------ Task material
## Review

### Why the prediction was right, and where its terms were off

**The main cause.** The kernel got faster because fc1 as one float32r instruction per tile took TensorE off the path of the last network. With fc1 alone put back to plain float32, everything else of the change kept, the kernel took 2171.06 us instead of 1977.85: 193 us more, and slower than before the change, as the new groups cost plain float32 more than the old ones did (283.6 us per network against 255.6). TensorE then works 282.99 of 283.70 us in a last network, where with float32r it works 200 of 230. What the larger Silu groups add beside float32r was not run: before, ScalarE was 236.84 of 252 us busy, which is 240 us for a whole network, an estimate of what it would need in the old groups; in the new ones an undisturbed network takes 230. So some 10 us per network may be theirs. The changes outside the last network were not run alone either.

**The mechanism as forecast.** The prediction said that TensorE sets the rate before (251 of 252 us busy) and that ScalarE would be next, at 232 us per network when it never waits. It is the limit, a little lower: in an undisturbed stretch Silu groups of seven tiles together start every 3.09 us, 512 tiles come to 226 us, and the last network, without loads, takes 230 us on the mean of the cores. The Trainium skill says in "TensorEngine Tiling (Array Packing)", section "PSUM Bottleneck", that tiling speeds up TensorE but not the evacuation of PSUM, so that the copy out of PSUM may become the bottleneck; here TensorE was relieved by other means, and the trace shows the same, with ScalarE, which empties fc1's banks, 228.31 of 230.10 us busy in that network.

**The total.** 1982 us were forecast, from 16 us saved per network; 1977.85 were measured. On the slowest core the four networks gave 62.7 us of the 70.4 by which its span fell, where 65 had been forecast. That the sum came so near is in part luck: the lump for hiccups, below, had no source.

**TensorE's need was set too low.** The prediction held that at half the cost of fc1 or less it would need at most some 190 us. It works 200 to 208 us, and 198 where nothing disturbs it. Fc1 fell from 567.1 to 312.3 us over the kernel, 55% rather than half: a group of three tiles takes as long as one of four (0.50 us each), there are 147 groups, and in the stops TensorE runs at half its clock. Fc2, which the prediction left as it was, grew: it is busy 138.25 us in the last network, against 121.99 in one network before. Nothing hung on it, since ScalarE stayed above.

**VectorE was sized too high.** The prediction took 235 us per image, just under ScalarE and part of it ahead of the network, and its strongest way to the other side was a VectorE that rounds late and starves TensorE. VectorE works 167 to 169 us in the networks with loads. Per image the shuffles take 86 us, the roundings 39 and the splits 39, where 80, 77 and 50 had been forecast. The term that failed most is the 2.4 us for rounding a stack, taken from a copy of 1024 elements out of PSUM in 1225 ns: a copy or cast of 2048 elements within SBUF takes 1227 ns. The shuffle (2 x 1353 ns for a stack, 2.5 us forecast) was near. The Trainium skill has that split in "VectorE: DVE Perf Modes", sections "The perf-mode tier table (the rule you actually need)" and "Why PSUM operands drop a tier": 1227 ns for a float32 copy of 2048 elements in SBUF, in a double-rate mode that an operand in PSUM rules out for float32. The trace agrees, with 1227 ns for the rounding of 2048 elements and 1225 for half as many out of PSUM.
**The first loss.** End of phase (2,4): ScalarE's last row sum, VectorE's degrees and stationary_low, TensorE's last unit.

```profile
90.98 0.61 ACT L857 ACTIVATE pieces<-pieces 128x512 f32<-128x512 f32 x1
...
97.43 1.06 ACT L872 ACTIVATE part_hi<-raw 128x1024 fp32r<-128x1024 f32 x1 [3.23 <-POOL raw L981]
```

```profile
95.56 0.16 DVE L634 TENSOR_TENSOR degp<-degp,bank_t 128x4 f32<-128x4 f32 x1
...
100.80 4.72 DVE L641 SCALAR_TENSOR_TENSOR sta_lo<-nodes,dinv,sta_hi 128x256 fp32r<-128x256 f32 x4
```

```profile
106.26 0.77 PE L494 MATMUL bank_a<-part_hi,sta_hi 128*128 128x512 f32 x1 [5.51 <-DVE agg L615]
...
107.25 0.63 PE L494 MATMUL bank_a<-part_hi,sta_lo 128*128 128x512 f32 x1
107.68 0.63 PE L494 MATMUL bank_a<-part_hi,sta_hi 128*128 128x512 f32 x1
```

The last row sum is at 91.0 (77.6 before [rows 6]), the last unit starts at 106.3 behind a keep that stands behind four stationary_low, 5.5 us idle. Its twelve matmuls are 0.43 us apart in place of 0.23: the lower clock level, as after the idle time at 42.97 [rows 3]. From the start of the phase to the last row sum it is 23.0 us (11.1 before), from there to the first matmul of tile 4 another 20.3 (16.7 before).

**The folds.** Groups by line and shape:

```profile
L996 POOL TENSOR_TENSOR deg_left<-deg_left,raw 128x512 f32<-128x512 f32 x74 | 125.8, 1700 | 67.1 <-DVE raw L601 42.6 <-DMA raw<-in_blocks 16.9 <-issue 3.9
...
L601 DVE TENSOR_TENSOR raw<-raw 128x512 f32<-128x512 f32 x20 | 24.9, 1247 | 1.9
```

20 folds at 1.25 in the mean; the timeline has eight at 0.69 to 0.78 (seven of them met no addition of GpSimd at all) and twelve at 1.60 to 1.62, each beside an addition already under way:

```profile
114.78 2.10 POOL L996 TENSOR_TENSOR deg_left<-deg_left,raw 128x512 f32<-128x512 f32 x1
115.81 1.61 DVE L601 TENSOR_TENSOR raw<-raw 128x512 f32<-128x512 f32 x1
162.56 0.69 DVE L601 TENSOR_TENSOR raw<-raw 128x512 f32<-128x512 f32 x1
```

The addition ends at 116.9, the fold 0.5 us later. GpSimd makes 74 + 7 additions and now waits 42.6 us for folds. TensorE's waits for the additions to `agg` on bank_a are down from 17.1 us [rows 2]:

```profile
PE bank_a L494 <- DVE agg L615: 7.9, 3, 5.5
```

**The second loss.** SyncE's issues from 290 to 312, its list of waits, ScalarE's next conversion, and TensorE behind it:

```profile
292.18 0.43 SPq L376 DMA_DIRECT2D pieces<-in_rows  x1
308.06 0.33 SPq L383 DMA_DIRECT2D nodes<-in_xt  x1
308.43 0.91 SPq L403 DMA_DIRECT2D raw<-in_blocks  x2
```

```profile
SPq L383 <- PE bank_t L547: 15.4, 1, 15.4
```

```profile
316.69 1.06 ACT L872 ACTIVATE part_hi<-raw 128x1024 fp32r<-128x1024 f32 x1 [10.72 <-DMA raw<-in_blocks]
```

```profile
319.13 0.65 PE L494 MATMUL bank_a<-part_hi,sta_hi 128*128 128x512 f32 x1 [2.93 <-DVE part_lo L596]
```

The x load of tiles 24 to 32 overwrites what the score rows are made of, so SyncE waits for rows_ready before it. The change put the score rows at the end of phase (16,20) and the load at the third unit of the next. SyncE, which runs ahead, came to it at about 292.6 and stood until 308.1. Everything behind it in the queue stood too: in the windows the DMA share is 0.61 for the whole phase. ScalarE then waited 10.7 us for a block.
------------
#### Work item:
Give back exactly the lines of the listing above, starting with its first line and ending with the line that holds "run alone either.".

#### Result for this exercise:
## Review

### Why the prediction was right, and where its terms were off

**The main cause.** The kernel got faster because fc1 as one float32r instruction per tile took TensorE off the path of the last network. With fc1 alone put back to plain float32, everything else of the change kept, the kernel took 2171.06 us instead of 1977.85: 193 us more, and slower than before the change, as the new groups cost plain float32 more than the old ones did (283.6 us per network against 255.6). TensorE then works 282.99 of 283.70 us in a last network, where with float32r it works 200 of 230. What the larger Silu groups add beside float32r was not run: before, ScalarE was 236.84 of 252 us busy, which is 240 us for a whole network, an estimate of what it would need in the old groups; in the new ones an undisturbed network takes 230. So some 10 us per network may be theirs. The changes outside the last network were not run alone either.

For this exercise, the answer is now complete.